Has anyone thought about trying an alternative disease modifying drug? I can’t find a reference in the letters I’ve read so far to anything ending in -mab or -cept. Should I refer her back to Dr M or has she already considered that option and decided against it?

Try as I might. I just couldn’t get my head around the problem. Something in the background must have been distracting me and derailing my train of thought… 

‘Well, maybe it’s not all the fingers, maybe it’s just some of the fingers. It’s so hard to tell when you’re in continuous pain like I am. Every day. And why do I feel so tired all the time? Do you think I might be anaemic? How would I know if I was anaemic?’

Then it dawned on me. This poor deranged soul would get a lot more out of the consultation if she left the room or hadn’t turned up at all. Rather than yattering non-stop, she could have asked the receptionist to ask me to spend ten minutes looking through her medical record to see if I could offer her anything new, vis a vis the ongoing pain situation.

Instead, she managed to thwart my every effort to get a handle on what her true diagnosis might be, whether it really was the hydroxychloroquine that made her eyes go funny or whether she just has an incidental funny-eye syndrome. She almost, but not quite, managed to hide the fact that she’s probably developed carpal tunnel syndrome in addition to her other woes, in the way that panellists attempt to sneak factual statements past their opponents in ‘The Unbelievable Truth’.

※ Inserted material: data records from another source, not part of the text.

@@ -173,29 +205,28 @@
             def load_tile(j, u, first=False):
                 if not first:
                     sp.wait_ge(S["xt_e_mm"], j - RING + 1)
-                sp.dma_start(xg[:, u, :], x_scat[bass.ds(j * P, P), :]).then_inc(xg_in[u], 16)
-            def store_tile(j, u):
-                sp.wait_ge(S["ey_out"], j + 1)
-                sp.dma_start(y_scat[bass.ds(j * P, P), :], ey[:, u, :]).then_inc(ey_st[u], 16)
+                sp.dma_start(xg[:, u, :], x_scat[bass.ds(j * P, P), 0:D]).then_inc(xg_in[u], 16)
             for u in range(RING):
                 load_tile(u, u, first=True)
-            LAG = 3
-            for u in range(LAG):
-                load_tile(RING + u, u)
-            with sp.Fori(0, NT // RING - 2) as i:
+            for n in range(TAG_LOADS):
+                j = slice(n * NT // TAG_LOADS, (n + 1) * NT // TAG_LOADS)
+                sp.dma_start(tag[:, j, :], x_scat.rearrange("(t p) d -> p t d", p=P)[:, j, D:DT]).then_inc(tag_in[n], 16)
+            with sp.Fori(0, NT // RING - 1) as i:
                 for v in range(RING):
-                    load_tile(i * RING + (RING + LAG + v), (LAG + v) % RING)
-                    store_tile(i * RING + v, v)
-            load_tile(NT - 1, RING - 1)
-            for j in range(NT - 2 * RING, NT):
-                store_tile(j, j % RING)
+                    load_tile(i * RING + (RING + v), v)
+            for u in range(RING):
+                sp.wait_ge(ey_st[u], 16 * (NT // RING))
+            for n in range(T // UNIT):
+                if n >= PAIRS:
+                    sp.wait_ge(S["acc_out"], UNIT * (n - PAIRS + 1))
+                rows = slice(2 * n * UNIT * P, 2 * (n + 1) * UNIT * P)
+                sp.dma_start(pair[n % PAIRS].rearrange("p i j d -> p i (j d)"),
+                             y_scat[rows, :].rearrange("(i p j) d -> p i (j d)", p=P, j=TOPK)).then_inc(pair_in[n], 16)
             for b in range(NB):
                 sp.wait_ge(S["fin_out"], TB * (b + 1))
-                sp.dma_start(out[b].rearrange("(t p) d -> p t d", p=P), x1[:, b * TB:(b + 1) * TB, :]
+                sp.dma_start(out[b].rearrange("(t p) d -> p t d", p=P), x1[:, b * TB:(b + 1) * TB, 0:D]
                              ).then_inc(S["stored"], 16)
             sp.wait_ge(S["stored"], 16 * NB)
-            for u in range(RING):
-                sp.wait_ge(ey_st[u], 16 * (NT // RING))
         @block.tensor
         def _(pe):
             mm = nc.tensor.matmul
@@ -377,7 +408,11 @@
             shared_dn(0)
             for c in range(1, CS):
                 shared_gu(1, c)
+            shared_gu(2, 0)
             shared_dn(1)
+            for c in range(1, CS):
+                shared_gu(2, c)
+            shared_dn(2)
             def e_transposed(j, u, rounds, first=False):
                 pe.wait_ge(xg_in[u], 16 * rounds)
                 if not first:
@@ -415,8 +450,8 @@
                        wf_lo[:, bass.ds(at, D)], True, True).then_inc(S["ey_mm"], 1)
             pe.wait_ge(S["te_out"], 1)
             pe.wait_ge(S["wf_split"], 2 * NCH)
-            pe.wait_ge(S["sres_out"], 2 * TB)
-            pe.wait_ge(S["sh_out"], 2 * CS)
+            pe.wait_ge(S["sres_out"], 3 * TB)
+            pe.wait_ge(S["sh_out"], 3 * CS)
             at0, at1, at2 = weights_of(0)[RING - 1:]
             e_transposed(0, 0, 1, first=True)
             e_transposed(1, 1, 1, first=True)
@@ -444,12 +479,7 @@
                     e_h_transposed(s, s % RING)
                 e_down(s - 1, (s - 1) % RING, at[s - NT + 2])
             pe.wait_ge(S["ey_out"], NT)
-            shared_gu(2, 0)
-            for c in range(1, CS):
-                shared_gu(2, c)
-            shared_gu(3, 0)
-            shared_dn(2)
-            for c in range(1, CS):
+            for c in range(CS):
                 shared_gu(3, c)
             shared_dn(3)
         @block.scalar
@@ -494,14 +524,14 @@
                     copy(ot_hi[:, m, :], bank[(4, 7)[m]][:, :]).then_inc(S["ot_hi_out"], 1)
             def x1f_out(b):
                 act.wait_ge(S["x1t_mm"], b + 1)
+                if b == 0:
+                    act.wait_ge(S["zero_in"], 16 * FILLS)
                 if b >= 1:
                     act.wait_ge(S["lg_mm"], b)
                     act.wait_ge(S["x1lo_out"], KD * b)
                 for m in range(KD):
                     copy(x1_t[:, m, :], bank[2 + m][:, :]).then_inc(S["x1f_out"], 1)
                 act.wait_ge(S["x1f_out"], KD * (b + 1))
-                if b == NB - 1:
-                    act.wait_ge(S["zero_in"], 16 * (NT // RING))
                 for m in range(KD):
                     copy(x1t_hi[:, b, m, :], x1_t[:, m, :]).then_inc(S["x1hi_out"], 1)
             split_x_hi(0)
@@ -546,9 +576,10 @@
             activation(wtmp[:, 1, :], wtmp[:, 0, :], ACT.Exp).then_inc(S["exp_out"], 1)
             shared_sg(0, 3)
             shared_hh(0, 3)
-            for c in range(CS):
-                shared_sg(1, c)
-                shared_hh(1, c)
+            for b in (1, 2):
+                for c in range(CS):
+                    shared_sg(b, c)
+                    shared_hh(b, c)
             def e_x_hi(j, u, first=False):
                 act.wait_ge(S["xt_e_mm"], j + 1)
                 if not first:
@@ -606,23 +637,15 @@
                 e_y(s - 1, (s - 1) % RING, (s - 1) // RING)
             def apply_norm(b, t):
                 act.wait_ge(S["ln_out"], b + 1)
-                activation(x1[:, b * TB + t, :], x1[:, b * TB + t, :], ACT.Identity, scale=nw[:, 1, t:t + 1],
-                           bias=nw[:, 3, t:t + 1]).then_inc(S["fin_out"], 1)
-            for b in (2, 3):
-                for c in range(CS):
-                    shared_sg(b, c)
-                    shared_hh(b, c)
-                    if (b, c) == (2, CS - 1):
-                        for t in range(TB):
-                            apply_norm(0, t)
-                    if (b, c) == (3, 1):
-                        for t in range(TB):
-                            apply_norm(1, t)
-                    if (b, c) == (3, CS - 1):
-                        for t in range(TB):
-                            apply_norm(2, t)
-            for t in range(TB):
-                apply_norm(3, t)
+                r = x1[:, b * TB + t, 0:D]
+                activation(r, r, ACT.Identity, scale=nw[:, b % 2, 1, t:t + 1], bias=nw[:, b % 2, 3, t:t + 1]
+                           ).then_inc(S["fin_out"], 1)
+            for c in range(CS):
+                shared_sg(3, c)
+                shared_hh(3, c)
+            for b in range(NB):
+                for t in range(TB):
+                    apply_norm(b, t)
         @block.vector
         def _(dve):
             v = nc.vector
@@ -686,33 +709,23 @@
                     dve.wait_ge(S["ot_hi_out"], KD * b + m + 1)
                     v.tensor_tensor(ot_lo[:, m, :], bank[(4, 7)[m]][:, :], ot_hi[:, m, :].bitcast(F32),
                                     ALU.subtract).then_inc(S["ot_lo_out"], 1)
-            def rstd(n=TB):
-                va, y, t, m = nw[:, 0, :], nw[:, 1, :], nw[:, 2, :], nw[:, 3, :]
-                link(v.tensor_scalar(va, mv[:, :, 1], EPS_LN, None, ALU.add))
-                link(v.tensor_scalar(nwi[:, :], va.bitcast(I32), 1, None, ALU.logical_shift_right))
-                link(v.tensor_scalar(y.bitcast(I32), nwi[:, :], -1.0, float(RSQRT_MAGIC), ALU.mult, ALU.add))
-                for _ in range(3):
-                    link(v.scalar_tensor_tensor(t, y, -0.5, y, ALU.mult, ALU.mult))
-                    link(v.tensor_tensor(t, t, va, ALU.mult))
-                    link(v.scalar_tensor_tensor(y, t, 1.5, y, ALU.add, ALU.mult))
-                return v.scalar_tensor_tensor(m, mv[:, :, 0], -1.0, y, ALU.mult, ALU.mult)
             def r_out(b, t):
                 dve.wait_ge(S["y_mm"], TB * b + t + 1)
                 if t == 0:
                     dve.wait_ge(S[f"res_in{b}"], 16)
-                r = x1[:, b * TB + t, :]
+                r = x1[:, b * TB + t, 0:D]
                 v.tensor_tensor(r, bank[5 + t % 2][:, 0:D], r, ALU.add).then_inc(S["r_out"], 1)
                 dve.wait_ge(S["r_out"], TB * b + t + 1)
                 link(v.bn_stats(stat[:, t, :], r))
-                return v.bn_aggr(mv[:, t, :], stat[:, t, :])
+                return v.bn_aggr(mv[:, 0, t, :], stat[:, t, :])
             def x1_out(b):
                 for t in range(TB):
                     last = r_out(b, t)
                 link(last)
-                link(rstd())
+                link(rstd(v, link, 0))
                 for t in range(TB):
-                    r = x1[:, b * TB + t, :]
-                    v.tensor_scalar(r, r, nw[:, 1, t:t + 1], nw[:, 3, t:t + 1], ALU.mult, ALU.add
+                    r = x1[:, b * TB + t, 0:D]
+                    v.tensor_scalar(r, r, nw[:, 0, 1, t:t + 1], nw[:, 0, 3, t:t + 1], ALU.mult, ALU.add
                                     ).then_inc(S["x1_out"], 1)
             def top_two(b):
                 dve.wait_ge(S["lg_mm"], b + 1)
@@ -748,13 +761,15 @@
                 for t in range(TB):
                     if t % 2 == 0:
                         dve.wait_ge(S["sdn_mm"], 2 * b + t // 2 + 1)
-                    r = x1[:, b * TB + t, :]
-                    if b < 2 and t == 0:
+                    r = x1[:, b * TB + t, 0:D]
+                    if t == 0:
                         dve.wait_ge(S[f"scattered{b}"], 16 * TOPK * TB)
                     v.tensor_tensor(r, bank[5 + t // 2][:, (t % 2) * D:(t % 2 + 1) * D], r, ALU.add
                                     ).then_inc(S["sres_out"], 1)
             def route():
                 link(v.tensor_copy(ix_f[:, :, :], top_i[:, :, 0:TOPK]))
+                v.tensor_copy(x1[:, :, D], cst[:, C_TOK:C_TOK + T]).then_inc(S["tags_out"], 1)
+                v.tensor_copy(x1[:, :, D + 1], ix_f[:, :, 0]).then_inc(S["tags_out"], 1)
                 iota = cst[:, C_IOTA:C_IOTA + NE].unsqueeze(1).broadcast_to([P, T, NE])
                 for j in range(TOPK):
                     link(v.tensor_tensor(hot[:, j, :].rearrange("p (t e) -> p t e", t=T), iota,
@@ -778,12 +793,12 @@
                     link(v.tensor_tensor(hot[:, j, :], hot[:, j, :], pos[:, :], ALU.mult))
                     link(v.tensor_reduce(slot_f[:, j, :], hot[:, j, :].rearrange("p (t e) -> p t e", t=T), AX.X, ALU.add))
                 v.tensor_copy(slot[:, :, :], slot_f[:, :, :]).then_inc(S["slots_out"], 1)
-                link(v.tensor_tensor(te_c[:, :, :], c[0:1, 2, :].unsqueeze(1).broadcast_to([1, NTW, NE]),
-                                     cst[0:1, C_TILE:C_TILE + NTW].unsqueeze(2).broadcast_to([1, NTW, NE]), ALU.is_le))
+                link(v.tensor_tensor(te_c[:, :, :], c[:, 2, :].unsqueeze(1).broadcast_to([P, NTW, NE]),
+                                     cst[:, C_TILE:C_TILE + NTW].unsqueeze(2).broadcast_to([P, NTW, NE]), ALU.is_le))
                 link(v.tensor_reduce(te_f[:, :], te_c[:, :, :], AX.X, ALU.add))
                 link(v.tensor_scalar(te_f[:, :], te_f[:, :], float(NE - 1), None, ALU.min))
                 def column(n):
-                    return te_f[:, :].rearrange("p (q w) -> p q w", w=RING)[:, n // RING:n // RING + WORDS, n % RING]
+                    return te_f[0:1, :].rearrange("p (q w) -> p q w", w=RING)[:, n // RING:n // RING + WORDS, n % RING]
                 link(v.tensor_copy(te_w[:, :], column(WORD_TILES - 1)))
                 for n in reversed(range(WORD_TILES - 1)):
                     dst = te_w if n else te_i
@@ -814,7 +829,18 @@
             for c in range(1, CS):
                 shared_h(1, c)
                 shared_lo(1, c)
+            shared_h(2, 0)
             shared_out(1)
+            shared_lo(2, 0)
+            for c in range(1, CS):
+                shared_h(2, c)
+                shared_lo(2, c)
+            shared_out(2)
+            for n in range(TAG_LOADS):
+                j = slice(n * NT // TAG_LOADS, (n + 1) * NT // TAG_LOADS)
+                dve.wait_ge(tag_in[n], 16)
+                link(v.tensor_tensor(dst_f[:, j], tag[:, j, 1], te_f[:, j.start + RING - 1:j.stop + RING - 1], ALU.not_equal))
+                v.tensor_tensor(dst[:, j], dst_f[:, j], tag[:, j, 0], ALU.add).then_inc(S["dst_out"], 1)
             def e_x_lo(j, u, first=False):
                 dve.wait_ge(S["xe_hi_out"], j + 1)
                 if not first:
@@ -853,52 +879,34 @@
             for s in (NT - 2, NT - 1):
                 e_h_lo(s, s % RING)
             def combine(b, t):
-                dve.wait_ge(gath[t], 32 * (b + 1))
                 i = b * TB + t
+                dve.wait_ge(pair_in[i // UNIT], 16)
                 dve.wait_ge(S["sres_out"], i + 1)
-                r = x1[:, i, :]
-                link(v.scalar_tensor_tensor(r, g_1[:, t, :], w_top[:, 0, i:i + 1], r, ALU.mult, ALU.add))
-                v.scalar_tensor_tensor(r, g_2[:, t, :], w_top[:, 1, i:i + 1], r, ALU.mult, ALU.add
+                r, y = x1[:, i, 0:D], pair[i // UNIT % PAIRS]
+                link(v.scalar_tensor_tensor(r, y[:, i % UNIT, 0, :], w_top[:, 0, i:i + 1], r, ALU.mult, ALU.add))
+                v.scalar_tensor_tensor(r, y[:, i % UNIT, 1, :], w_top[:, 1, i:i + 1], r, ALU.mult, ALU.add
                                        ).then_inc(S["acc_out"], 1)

In the end, she went home happy, clutching a referral form. I’m not about to disillusion her by pointing out that a brace of nerve conduction studies and a couple of carpal steroid injections aren’t going to amount to a panacea.

I can’t wait for the day when the telephone consultation becomes the norm:

‘Just putting you on hold caller, do hang on…’ And I’m putting the handset on mute, just so I can hear myself think.